O turismo no Algarve desempenha para a região o pilar fundamental da nossa economia, o nosso ouro, aquele que permitiu a saída do subdesenvolvimento de grande parte da população. Este turismo que nos alimenta, nos dá a riqueza, nos dá emprego, faz movimentar o pequeno comércio, a restauração, a hotelaria, os serviços de animação turística, a grande dinâmica de golfe, entre outros.
Porém, com os mercados concorrentes do mediterrâneo, do Norte de África, estamos nós preparados para uma diminuição da receita que possa advir?
O turismo necessita de um apoio claro do Governo, em infraestruturas de saúde, de segurança e de transportes. O setor privado tem feito a sua parte na aposta de hotéis de qualidade, mas falta criar uma cultura de acolhimento digno, com infraestruturas de transporte modernas e ligações fáceis aos centros e aos aeroportos, com uma ferrovia leve e flexível, com equipamentos de saúde públicos, e espaços públicos valorizados. Esta parte só ao Estado diz respeito, e parece tardar, ano após ano.
Com a agitada discussão sobre o Brexit, será fácil prever que a redução do número de turistas ingleses está também à vista de todos, provocando um repensar sobre o que afinal temos como seguro e os nossos destinos. O ambiente de grande beleza, o clima, a gastronomia e a natureza amistosa do nosso povo são caraterísticas únicas que poderemos sempre valorizar no Algarve, mas não é suficiente para todas as crises. Será fundamental pensar antecipadamente e procurar novos mercados.
O ordenamento do território e o turismo
A sustentabilidade do território é tantas vezes questionada pela pressão turística, tendo sido o Algarve durante décadas julgado pela má utilização dos seus recursos, pela densificação excessiva. Embora haja exemplos infelizes, ainda assim, foram conseguidas melhorias significativas de infraestruturação, de contemplação da natureza, de valorização dos nossos núcleos históricos, não podendo referir que tudo seja mau.

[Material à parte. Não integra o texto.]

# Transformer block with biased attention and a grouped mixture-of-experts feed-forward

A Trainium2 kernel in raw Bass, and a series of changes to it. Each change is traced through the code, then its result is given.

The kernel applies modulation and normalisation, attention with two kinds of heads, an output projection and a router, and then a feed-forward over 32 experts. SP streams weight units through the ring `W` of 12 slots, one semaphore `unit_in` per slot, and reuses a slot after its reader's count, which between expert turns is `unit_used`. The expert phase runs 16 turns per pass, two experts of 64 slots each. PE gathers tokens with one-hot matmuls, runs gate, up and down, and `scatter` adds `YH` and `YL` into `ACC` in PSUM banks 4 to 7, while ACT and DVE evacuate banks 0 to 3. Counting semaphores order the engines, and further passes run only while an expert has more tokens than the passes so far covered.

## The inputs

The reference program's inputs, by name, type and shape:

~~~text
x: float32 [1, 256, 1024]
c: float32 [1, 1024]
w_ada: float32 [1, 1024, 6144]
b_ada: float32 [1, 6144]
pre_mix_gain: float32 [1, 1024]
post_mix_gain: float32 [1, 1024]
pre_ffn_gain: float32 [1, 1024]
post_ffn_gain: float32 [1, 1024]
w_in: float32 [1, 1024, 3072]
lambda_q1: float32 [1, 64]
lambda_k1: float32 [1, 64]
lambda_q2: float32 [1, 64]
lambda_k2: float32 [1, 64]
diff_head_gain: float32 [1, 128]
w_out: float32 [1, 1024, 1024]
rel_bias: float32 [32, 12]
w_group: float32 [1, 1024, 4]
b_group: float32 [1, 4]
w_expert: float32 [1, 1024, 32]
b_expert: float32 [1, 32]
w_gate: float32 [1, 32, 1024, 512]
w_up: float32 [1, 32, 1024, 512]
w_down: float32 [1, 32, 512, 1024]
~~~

O ordenamento do território, por orientação governamental, teve em consideração este desígnio do Algarve e procurou promover essa atividade pela exceção. Em quase todos os regulamentos urbanísticos consegue-se verificar que houve uma intenção de promover esta atividade, como exceção à proibição, permitindo a construção ou a ampliação no caso do turismo em espaço rural, nos estabelecimentos hoteleiros Isolados, ou nos núcleos de desenvolvimento turísticos.
A residência habitacional local das populações não foi tão grandemente valorizada, mas sobretudo o aspeto de desenvolvimento económico do turismo. Será certamente relevante e fará sentido, mas consideram-se também adequadas outras funções para além desta, como a habitação, o aglomerado rural, o pequeno centro urbano que muitas vezes se localiza em cruzamentos de estrada e pequenos locais históricos de vivência, como um poço, ou uma capela.

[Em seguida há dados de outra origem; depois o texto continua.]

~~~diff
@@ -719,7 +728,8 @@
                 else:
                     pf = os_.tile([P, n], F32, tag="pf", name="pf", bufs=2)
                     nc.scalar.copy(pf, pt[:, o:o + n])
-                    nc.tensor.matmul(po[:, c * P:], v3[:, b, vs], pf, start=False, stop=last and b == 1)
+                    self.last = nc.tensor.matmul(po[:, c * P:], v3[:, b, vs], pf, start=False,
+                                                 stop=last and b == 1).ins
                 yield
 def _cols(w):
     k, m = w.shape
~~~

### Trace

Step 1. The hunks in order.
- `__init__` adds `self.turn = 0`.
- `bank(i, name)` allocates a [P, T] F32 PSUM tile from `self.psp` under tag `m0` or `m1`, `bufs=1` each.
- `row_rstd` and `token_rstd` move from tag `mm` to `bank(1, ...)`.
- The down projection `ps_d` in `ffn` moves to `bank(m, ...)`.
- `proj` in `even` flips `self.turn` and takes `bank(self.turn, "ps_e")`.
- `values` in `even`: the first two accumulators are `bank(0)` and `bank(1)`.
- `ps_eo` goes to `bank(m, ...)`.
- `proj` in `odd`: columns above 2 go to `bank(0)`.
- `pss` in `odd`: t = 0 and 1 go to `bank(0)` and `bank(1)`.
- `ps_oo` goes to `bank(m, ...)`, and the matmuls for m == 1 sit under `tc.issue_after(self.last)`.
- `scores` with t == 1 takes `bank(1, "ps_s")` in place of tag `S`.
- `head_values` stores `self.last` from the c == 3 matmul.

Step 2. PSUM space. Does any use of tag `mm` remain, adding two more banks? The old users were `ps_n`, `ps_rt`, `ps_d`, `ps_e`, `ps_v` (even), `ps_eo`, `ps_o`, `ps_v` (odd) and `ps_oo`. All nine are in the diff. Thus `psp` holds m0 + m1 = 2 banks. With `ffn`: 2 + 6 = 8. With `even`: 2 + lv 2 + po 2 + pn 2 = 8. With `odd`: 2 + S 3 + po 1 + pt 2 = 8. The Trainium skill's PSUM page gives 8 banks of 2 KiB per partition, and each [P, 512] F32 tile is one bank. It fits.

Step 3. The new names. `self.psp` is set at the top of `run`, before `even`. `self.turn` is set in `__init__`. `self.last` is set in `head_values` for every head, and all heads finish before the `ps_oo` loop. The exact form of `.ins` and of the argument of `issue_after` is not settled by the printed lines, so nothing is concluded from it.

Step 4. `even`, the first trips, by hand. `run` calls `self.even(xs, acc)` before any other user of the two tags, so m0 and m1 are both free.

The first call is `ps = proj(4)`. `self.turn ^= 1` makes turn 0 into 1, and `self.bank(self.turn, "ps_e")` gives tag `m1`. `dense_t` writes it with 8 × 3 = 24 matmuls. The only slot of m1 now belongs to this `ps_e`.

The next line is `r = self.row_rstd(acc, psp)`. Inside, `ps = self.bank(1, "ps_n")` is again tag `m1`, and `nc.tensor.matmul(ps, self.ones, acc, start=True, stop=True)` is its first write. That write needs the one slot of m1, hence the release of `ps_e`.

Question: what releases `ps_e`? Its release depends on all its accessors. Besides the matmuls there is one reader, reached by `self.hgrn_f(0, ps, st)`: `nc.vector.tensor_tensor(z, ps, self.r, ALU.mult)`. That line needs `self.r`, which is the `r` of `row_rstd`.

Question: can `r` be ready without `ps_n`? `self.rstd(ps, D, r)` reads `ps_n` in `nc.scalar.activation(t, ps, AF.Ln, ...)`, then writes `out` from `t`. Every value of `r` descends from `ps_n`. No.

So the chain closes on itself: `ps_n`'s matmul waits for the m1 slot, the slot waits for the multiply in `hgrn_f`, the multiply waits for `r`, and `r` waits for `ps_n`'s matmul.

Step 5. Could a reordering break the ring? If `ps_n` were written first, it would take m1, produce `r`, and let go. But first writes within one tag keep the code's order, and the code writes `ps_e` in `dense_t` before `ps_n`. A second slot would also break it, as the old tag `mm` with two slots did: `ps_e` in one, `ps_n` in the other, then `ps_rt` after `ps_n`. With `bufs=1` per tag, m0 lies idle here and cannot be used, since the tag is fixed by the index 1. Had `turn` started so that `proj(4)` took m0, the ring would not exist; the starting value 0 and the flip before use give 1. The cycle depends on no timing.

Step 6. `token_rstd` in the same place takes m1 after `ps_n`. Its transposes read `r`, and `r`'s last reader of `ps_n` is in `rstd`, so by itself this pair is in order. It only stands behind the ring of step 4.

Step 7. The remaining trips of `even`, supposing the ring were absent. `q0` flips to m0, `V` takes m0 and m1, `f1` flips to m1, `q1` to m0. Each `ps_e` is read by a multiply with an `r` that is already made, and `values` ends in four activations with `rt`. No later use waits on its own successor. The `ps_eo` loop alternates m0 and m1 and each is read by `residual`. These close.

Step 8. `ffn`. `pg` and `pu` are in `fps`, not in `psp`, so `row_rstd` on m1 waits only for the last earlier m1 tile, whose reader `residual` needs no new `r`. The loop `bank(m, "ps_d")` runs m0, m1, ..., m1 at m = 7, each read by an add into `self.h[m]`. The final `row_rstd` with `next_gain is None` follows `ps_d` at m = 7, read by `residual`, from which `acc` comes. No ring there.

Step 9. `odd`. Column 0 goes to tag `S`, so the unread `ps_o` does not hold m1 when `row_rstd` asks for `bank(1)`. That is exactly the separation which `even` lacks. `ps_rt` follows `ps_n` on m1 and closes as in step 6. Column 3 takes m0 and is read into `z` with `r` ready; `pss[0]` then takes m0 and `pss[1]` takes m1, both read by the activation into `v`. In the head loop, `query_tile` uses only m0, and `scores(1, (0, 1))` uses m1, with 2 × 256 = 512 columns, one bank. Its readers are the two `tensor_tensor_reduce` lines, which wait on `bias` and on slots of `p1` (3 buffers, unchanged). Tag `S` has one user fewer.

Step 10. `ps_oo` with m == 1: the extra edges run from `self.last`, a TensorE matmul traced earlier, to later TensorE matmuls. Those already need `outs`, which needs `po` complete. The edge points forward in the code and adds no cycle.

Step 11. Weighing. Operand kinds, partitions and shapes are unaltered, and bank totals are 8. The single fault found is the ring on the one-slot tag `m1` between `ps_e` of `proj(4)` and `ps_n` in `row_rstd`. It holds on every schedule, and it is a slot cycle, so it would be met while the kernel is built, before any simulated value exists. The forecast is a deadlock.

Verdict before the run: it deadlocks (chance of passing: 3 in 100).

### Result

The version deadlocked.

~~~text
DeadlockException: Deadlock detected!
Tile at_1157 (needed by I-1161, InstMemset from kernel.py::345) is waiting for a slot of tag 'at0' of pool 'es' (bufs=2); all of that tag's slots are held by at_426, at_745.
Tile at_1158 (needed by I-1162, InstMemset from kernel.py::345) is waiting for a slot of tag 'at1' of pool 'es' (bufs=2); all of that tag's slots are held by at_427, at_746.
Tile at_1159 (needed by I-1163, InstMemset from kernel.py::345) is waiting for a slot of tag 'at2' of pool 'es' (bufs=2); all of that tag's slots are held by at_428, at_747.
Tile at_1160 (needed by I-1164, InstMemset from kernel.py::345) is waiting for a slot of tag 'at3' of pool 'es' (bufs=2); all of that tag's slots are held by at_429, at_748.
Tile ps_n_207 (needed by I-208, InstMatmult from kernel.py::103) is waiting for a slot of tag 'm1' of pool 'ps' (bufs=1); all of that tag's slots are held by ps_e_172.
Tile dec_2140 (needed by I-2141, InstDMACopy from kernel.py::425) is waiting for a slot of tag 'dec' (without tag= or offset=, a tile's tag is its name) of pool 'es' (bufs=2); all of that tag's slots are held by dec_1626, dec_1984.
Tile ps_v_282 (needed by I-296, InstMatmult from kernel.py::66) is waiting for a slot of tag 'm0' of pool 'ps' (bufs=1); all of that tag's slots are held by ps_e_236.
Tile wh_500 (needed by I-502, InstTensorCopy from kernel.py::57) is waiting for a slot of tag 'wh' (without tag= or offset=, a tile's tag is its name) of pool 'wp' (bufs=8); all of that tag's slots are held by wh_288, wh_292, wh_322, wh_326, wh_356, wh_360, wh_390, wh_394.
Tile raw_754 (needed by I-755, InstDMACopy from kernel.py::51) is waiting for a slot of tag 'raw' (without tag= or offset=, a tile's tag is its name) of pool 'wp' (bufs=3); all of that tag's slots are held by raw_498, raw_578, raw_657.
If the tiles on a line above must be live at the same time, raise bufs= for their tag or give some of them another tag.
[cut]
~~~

O equilíbrio entre a população residente e o turista
Hoje, temos o debate sobre a capacidade da população residente em resistir ao turismo nos centros históricos, onde parece que o espaço do cidadão comum está a ser invadido ou desalojado. Embora possam existir excessos, em muitos casos, esta situação ainda está longe de provocar danos irreversíveis, pelo menos, no caso do Algarve. Aqui, faz tempo que tínhamos as camas paralelas e a densificação no Verão, e estamos habituados.
Aprendemos a lidar com as multidões há décadas, e não existe nenhum algarvio que se incomode, porque sabe que essa é uma realidade que lhe permite viver e crescer economicamente. Crescemos nesta ambiência e os nossos locais serão sempre nossos, porque no fim da época balnear, estamos sozinhos. Esta situação é muito particular no Algarve e foge completamente à realidade de Lisboa e do Porto, por exemplo. A especificidade da nossa região devia ser ponderada em questões de restrições ao direito de instalar um alojamento local, porque já o fazíamos antes, mesmo sem ser dessa forma.
Em termos de planeamento, faltará mais o regular no pormenor, na defesa do nosso património arquitetónico e da nossa memória coletiva. Na ausência destes documentos, o turismo poderá facilmente invadir e criar algum ruído e perturbação, o que seria evitável com uma visão urbanística das nossas cidades.